● **About this task**:
Output the lines below exactly, please, from the first line until the line with "nc.tensor.matmul(ps, ws[a], xs[b], start=start", counting both.

Collected data:
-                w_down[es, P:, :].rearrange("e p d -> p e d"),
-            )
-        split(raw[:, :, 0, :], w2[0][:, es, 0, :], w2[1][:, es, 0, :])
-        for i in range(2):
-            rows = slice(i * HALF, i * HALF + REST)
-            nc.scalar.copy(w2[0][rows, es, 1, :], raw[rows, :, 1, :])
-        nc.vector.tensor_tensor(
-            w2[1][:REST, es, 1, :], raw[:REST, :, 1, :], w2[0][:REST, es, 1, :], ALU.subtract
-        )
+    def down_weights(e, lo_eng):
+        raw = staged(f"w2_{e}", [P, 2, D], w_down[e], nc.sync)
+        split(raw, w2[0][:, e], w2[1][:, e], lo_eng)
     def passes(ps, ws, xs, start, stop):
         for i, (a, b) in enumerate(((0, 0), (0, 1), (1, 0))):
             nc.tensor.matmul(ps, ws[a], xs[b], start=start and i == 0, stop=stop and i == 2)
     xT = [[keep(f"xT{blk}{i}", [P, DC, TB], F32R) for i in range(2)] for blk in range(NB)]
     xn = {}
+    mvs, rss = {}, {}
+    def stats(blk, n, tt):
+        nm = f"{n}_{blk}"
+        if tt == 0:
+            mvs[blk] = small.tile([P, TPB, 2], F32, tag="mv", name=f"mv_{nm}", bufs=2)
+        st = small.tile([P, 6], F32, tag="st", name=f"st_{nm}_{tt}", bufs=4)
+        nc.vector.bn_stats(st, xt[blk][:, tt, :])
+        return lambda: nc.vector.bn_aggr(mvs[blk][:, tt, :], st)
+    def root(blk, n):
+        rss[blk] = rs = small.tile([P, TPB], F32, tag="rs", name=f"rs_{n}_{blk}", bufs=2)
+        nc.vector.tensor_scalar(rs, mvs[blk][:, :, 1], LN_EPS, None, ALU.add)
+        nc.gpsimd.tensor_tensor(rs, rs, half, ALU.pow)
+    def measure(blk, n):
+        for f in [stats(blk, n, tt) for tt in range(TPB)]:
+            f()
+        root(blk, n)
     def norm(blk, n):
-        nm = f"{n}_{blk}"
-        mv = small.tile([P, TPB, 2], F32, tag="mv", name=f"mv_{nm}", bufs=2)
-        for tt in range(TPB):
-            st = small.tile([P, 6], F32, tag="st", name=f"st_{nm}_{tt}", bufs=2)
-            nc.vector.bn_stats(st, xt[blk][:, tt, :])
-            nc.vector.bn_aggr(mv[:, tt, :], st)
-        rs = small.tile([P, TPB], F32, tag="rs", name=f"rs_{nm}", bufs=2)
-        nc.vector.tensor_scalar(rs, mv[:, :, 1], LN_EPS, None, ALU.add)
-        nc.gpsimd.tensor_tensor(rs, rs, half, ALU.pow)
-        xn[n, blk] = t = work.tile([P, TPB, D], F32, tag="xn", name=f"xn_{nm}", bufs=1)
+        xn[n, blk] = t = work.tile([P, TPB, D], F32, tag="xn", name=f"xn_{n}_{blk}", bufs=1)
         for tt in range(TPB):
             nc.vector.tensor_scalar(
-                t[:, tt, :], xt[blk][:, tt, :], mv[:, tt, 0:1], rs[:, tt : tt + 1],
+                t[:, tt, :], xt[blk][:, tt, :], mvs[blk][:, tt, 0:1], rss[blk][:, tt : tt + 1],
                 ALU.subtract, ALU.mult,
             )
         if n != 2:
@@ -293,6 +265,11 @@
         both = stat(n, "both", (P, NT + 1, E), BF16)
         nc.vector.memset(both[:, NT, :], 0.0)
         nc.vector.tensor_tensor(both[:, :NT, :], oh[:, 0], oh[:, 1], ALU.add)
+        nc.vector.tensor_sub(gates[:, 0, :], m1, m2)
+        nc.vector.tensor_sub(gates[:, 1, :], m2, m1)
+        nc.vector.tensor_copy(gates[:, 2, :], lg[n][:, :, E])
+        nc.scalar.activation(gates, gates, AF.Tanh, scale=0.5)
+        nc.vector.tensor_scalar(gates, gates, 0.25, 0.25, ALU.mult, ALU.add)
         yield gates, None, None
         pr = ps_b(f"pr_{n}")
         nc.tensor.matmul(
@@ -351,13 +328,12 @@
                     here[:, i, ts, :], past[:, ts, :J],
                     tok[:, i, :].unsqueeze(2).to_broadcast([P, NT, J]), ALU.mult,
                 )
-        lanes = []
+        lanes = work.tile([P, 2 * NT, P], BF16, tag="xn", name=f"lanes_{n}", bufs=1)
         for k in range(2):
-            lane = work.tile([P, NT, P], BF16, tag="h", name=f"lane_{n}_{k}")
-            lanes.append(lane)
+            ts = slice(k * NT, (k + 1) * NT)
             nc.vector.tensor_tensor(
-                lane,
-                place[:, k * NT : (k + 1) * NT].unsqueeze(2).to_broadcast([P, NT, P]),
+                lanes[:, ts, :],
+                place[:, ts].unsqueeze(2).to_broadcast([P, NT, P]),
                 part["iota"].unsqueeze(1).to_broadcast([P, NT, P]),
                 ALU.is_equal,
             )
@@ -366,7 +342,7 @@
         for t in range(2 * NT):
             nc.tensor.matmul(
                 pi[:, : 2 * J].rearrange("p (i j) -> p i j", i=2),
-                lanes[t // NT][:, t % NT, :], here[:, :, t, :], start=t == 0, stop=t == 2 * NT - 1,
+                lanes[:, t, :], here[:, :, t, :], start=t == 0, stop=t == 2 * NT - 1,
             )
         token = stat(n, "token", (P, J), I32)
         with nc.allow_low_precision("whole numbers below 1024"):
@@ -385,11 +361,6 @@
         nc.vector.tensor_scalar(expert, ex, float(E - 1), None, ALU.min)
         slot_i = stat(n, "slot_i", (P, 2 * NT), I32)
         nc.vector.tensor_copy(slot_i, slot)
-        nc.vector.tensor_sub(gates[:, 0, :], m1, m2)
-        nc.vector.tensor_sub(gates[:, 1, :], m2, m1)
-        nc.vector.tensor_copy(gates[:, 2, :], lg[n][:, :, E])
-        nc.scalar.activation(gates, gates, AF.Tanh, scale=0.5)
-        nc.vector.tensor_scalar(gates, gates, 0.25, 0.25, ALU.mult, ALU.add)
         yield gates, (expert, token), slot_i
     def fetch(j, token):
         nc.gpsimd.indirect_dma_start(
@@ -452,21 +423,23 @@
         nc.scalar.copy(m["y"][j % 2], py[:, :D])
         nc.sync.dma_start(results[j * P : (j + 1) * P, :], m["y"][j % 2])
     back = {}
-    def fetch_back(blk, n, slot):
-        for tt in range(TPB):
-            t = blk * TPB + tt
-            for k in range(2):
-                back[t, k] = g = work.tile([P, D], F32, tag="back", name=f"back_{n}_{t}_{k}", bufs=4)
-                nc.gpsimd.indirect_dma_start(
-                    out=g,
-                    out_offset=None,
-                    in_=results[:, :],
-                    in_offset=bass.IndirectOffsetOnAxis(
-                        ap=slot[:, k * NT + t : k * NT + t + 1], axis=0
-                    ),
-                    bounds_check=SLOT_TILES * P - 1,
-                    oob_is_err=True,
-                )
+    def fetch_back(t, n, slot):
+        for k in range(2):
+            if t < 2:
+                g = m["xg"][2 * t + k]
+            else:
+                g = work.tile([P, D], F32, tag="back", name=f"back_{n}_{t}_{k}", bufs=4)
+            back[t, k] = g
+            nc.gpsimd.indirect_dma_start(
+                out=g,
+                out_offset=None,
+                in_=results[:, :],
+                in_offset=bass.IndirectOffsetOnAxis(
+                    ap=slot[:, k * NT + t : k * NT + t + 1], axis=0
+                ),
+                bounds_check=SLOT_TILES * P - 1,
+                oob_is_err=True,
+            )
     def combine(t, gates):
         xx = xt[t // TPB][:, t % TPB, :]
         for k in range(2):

● **Written solution**:
-                w_down[es, P:, :].rearrange("e p d -> p e d"),
-            )
-        split(raw[:, :, 0, :], w2[0][:, es, 0, :], w2[1][:, es, 0, :])
-        for i in range(2):
-            rows = slice(i * HALF, i * HALF + REST)
-            nc.scalar.copy(w2[0][rows, es, 1, :], raw[rows, :, 1, :])
-        nc.vector.tensor_tensor(
-            w2[1][:REST, es, 1, :], raw[:REST, :, 1, :], w2[0][:REST, es, 1, :], ALU.subtract
-        )
+    def down_weights(e, lo_eng):
+        raw = staged(f"w2_{e}", [P, 2, D], w_down[e], nc.sync)
+        split(raw, w2[0][:, e], w2[1][:, e], lo_eng)
     def passes(ps, ws, xs, start, stop):
         for i, (a, b) in enumerate(((0, 0), (0, 1), (1, 0))):
             nc.tensor.matmul(ps, ws[a], xs[b], start=start and i == 0, stop=stop and i == 2)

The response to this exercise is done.